2001-2002 Governance Implementation Task Force
2001-2002 Annual Report
Summary: The Governance Implementation Task Force developed a time line for implementing the recommendations of the 2000-2001 Governance Task Force. As the first stage of this process, the task force developed Proposed Criteria for Chapter Status and Proposed Benefits. The task force also selected 13 demonstration groups to test the chapter model.
The Governance Implementation Task Force was established in March 2001 to develop a plan for implementing the recommendations of the 2000-2001 Governance Task Force. The task force met July 30 and November 5, 2001. A summary of the task force's activities follows:
PROPOSED MEETING AND IMPLEMENTATION SCHEDULE
The task force reviewed the Final Report of the 2000-2001 Governance Task Force and developed a time line for implementing the recommendations outlined in the report. A copy of the Governance Implementation Task Force Proposed Meeting and Implementation Schedule is attached (Attachment 1).

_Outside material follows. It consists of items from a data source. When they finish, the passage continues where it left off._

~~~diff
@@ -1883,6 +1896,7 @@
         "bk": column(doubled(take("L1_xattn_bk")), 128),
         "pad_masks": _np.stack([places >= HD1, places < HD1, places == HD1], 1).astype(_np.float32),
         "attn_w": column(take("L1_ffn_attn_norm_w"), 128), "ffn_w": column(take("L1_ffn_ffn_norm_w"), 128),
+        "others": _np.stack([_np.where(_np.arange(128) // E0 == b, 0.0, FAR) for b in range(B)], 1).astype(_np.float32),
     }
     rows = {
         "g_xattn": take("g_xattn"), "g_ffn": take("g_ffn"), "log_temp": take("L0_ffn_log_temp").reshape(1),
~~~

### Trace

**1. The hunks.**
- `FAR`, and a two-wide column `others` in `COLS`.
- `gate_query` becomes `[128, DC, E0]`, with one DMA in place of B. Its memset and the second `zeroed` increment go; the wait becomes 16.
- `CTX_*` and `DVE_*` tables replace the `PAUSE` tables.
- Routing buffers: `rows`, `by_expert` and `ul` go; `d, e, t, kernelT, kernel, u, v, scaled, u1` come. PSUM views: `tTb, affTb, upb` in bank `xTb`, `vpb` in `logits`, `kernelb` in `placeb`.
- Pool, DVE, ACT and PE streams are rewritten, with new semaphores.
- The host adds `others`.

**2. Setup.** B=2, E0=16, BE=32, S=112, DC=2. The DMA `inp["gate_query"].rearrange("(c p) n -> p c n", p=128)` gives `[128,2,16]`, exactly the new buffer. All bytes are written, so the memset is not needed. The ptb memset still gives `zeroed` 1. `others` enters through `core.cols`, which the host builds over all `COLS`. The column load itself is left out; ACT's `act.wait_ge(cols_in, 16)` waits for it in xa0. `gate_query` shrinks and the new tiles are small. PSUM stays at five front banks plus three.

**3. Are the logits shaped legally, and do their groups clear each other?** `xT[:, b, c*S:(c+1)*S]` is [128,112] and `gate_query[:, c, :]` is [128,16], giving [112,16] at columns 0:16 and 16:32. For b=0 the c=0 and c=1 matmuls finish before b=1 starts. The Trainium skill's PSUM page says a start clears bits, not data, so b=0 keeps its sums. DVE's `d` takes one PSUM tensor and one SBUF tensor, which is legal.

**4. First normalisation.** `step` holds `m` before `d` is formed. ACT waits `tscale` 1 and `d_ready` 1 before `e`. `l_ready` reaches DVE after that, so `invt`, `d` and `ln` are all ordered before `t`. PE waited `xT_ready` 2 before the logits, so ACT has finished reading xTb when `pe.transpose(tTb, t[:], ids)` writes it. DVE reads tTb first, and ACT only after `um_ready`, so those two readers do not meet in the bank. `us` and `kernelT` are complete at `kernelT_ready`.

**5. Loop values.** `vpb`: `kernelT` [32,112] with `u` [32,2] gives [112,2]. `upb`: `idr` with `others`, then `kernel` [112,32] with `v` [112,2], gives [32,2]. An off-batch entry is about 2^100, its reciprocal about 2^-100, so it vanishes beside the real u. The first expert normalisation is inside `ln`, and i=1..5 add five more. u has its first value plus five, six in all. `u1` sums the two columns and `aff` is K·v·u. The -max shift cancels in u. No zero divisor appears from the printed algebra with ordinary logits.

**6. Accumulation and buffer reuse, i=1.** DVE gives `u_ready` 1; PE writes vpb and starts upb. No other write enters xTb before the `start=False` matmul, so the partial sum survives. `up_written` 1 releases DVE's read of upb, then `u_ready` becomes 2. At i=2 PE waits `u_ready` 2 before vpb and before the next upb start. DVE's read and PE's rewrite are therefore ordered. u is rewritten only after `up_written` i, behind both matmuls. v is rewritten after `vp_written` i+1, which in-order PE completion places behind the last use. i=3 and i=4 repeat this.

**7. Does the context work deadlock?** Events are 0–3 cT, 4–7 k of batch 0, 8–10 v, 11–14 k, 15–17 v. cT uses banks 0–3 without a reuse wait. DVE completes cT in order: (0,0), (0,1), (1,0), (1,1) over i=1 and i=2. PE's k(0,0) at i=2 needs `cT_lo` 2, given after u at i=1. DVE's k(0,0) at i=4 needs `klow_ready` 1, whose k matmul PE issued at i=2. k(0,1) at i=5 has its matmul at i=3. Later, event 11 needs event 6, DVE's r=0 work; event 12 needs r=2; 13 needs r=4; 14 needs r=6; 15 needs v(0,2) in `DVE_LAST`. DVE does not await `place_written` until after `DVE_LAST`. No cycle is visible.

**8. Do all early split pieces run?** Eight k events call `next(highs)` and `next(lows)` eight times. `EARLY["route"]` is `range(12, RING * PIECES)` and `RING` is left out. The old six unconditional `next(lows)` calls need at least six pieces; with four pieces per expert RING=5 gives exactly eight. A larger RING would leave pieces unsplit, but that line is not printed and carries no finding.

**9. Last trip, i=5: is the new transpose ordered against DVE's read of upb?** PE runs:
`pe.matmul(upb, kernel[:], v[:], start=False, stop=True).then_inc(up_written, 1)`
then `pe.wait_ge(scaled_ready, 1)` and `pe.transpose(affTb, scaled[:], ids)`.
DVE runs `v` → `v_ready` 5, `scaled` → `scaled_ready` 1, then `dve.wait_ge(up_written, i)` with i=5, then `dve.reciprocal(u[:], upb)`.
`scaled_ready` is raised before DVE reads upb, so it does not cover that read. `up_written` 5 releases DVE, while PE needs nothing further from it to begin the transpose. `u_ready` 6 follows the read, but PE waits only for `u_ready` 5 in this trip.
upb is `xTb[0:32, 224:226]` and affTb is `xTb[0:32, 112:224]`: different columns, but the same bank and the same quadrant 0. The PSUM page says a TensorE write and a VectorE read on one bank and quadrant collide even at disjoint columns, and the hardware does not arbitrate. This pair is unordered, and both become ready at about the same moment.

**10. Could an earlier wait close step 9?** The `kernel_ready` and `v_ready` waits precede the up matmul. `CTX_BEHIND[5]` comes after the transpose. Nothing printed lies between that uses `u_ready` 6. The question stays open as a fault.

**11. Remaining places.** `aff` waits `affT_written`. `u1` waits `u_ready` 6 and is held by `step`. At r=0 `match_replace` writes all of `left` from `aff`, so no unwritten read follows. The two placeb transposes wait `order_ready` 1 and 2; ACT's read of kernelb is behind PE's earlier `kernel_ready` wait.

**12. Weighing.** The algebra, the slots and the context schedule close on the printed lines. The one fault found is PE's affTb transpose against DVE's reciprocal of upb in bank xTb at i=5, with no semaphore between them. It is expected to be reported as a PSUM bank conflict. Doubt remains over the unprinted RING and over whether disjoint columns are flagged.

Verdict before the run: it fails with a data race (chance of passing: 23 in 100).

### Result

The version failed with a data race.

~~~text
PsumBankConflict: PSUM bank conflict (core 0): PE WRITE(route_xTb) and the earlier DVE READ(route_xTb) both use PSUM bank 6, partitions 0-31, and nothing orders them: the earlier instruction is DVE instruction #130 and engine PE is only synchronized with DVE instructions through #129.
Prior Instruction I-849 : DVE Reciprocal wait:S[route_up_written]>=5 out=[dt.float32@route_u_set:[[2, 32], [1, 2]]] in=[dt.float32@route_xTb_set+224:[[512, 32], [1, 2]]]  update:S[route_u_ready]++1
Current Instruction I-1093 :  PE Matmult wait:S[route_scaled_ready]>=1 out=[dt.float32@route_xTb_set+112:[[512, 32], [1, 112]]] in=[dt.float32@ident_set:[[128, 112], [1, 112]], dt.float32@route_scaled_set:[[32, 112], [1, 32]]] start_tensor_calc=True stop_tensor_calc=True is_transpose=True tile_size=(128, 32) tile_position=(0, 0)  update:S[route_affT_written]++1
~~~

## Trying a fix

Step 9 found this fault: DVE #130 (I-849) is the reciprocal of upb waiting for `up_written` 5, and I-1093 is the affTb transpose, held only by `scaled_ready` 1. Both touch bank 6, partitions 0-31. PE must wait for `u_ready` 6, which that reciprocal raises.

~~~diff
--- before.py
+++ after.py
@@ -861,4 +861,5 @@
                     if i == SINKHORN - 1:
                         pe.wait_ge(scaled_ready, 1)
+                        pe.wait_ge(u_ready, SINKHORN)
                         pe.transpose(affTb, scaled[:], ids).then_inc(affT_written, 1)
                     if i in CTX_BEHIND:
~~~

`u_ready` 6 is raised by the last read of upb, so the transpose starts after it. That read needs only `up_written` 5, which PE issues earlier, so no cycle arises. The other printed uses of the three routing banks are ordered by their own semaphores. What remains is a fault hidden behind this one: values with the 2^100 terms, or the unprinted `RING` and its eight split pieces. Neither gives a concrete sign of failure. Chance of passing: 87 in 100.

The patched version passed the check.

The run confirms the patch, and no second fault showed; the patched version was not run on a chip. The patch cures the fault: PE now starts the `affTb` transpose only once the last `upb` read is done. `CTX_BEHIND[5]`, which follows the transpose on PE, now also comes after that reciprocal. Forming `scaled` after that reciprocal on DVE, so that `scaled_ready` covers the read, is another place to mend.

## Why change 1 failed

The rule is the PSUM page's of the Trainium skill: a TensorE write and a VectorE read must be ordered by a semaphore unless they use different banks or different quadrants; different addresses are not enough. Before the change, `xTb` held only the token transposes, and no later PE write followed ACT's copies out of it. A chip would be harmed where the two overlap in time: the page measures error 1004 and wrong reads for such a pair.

The task force reviewed changes to the American College of Healthcare Executives Bylaws that will be considered at the 2002 Council of Regents Meeting. Those changes address the following issues:
- Number of past chairmen who serve on the Nominating Committee
- Two-year terms for Nominating Committee members
- Diplomate eligibility for Nominating Committee membership
- Three-year terms for members of the Board of Governors
- At-Large positions for the Board of Governors
- Three-year terms for members of the Council of Regents
A marked up copy of the American College of Healthcare Executives Bylaws reflecting these changes can be found in the 2001-2002 Bylaws Committee Report.
COMMITTEES AND SPECIAL INTEREST GROUPS
The task force reviewed staff recommendations to reduce the number of ACHE standing committees.
The task force discussed the implications of making Nominating Committee positions at-large positions and determined that Nominating Committee members should continue to be elected by district. The task force recommended, however, that once elected, Nominating Committee members complete their terms, regardless of change in district. This recommendation is incorporated in the proposed changes to the American College of Healthcare Executives Bylaws to be considered at the 2002 Council of Regents Meeting.
ESTABLISHMENT OF LOCAL CHAPTERS
The task force discussed the vision for establishing local ACHE chapters and developed a plan for transitioning officially designated healthcare executive groups to chapters. The task force developed a list of Chapter Prototypes (Attachment 2) to ensure that ACHE tested a variety of models to ensure the viability of a chapter structure. Proposed Criteria for Chapter Status (Attachment 3) and Proposed Chapter Benefits (Attachment 4) were also developed. The criteria and benefits were sent to the presidents of all officially designated affiliated groups for review and comment. They were also sent to all Regents for discussion at Fall District Meetings.
In August, a Demonstration Group Application Form was sent to the presidents of all ACHE officially designated affiliated groups, inviting them to serve as pilots to help ACHE test and refine the chapter model before applying the structure nationally. Thirty-three groups applied to become demonstration groups; thirteen groups were selected by the task force (Attachment 5). ACHE will hold a meeting with representatives from the affiliated groups chosen to serve as demonstration groups and their area Regents in January 2002 to launch the demonstration projects.
STATUS OF WOMEN'S HEALTHCARE EXECUTIVE NETWORKS
The task force discussed options for WHENs under the new model and decided to encourage WHENs to open their membership to all affiliates and convert to chapter status.
STATUS OF REGENTS
The task force reviewed a chart delineating the role and responsibilities of members of the Board of Governors, Regents, and local chapters under the chapter model (Attachment 6). To support the conversion to chapters, the task force recommended holding the number of Regents constant through the 2003 Council of Regents Meeting, when the time line for implementing chapters will be re-evaluated. This recommendation is incorporated in the proposed changes to the American College of Healthcare Executives Bylaws to be considered at the 2002 Council of Regents Meeting.
SUMMARY OF DISCUSSION AT FALL DISTRICT MEETINGS AND DEMONSTRATION GROUP APPLICANTS CONFERENCE CALL
At the November 5 meeting, the task force was provided with a summary of discussions at the Fall District Meetings as they related to the activities of the task force. The task force was also provided with a summary of the conference call held with representatives of the groups that applied to become demonstration groups. The call provided the groups with an opportunity to ask questions about the demonstration group process and share issues and concerns.
ACHE'S GOVERNANCE VISION
The task force recommended that all future communications related to the establishment of local chapters remind affiliates of the purpose of this action:
The American College of Healthcare Executives continually strives to meet affiliates' growing needs and to enhance its value to the profession. With the establishment of local chapters, ACHE will have the infrastructure to deliver networking, education, and career service opportunities on a local level. In doing so, ACHE can better address both local and national healthcare management needs, enhancing the benefits it offers to today's healthcare executives.